Functional maps & distances#

The descriptors so far live on a single shape. This page covers the tools that relate two or more shapes: functional maps and the shape difference operator for correspondence, the collection-aware DWKS, and the spectral distance metrics that turn shape comparison into a number.

Functional maps and the shape difference operator#

A functional map represents a correspondence between two surfaces not as a vertex-to-vertex matching but as a small matrix \(\mathbf{C}\) that translates functions from one shape’s spectral basis to the other’s. It is compact, robust, and the natural language for comparing structures of slightly different tessellation.

The shape difference operator (SDO) then localizes where and how two shapes differ, given their functional map — separating area-based from conformal (angle-based) change.

C = sb.compute_functional_map(decomp_a, decomp_b, descriptors_a, descriptors_b)
sdo = sb.shape_difference_operator(decomp_a, decomp_b, C)

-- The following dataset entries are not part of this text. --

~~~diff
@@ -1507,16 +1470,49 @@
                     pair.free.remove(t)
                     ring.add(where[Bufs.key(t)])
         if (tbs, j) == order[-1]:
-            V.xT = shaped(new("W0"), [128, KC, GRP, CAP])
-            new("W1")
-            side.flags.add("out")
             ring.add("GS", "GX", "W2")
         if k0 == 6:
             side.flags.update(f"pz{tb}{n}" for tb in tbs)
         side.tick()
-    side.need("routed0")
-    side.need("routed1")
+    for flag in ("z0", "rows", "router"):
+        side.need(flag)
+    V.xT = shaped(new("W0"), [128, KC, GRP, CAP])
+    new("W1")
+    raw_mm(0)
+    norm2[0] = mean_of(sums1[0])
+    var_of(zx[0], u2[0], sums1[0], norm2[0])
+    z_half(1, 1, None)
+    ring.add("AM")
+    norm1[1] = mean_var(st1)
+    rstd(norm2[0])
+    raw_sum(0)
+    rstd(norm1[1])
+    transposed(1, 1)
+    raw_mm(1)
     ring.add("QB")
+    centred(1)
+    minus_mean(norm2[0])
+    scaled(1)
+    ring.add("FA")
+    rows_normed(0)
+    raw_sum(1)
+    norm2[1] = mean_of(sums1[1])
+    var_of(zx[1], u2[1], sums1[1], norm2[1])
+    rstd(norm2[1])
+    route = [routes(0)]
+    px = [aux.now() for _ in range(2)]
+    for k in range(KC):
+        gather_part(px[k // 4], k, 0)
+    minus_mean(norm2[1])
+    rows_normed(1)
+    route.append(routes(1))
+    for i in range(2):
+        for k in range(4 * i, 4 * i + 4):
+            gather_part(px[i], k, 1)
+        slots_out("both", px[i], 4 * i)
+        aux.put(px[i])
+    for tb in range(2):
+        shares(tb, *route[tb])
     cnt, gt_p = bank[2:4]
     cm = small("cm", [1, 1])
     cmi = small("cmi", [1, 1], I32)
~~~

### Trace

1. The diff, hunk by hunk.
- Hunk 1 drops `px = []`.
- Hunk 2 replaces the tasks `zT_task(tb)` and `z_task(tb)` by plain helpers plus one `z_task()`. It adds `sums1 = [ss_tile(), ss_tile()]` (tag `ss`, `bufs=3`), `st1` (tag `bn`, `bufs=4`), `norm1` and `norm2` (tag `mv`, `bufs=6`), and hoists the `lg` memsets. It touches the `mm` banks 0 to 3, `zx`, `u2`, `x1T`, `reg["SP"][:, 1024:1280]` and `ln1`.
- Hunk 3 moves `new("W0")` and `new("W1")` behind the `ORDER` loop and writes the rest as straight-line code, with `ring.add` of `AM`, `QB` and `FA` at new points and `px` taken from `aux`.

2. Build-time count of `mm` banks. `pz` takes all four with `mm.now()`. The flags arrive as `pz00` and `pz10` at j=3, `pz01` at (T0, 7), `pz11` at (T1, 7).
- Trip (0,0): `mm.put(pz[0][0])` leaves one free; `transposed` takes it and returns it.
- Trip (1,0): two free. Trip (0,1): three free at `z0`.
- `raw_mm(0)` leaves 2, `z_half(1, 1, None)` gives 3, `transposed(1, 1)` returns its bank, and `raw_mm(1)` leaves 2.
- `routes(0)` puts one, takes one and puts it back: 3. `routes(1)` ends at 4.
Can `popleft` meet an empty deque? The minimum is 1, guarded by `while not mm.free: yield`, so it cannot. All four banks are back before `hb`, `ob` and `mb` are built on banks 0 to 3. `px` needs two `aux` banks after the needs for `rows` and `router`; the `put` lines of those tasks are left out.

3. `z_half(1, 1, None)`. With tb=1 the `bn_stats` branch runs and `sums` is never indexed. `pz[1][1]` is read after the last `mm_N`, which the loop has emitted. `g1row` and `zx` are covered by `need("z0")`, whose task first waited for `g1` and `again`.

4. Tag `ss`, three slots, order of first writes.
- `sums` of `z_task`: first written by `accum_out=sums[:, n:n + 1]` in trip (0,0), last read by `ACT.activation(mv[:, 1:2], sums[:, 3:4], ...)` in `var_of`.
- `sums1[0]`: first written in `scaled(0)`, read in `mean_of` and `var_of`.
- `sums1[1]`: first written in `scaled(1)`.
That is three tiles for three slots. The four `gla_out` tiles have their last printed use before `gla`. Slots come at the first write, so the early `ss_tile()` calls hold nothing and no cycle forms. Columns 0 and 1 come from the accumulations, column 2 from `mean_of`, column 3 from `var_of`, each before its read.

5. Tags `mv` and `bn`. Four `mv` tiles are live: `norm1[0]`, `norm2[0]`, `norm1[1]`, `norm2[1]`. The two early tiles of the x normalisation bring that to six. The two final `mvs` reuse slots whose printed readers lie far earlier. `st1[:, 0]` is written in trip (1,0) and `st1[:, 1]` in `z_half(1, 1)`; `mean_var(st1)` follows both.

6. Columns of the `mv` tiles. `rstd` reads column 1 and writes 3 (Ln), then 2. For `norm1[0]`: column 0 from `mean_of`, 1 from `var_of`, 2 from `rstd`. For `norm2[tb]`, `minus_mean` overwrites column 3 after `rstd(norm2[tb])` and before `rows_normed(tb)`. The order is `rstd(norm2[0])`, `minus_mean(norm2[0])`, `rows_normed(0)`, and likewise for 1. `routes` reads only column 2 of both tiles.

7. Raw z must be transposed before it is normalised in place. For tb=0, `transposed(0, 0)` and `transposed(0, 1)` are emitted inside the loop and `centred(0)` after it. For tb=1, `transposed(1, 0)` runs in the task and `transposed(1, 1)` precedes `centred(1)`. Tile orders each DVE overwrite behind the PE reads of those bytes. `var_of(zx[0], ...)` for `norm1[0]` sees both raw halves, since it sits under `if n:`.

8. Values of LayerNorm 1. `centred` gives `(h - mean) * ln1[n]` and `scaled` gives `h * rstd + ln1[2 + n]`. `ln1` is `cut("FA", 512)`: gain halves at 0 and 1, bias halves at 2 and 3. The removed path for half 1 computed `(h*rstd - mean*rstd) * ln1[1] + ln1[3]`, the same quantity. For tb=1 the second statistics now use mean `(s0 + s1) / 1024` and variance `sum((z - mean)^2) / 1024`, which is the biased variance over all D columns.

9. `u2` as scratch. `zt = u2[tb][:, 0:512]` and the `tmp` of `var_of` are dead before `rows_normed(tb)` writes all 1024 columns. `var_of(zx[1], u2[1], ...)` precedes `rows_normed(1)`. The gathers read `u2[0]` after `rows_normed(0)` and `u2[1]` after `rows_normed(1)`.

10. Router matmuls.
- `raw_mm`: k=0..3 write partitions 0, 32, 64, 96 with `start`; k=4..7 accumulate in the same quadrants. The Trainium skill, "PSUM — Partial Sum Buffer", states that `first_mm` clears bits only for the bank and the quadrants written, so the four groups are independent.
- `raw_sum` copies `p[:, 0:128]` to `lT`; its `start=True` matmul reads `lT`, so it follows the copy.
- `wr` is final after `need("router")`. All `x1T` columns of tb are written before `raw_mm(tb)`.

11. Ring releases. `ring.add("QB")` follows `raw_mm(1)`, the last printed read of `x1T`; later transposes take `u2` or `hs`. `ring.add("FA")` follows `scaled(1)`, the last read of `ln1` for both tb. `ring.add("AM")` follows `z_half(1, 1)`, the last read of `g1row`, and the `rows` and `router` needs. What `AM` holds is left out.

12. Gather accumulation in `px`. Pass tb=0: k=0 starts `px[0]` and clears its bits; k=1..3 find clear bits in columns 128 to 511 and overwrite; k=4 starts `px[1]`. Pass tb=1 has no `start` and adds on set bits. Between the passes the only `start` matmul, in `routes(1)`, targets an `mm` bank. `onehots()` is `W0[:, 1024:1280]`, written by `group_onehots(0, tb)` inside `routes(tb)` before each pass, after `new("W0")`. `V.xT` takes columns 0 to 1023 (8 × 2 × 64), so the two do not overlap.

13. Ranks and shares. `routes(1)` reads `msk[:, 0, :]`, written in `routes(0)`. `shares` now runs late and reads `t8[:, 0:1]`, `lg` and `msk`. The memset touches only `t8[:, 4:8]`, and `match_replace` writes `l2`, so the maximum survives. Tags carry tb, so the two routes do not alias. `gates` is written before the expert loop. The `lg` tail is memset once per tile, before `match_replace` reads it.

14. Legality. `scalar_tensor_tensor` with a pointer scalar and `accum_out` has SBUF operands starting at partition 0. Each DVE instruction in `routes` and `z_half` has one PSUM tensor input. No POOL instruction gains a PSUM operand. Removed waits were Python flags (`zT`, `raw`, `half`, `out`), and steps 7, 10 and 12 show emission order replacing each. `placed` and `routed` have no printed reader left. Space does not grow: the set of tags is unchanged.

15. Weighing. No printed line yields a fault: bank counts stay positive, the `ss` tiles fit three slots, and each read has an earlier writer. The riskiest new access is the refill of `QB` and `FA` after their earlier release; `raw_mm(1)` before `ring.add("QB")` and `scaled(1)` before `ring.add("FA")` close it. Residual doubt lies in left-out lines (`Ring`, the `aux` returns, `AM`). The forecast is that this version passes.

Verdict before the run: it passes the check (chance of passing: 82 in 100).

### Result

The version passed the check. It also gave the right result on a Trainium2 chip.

DWKS — collection-aware wave signature#

The Derivative WKS extends the wave signature across a collection of shapes related by functional maps, exposing how band-pass geometry varies through the collection rather than within a single surface.

from spectralbrain.spectral.collections import compute_dwks, compute_dwks_collection

Spectral distances#

Once shapes are described, these metrics quantify how far apart they are:

Function

Distance

wesd() / wesd_matrix()

Weighted Spectral Distance — eigenvalue-based, whole-shape

shapedna_distance()

distance between ShapeDNA fingerprints

biharmonic_distance()

smooth, globally-aware point-to-point distance

commute_time_distance()

expected random-walk commute time between points

diffusion_distance()

heat-diffusion distance (with a multiscale variant)

descriptor_distance()

generic distance between two descriptor fields

From point-to-point spectral distances you can also assemble a geometric connectomebuild_geometric_connectome() — and aggregate it to networks for graph-level analysis.

W = sb.wesd_matrix(decompositions)            # pairwise whole-shape distances
conn = sb.build_geometric_connectome(decomp)  # intrinsic connectome

See also

Tutorial 07_functional_maps_and_distances. Point-cloud distances (chamfer_distance, hausdorff_distance, procrustes_align) are documented in the API under the core module.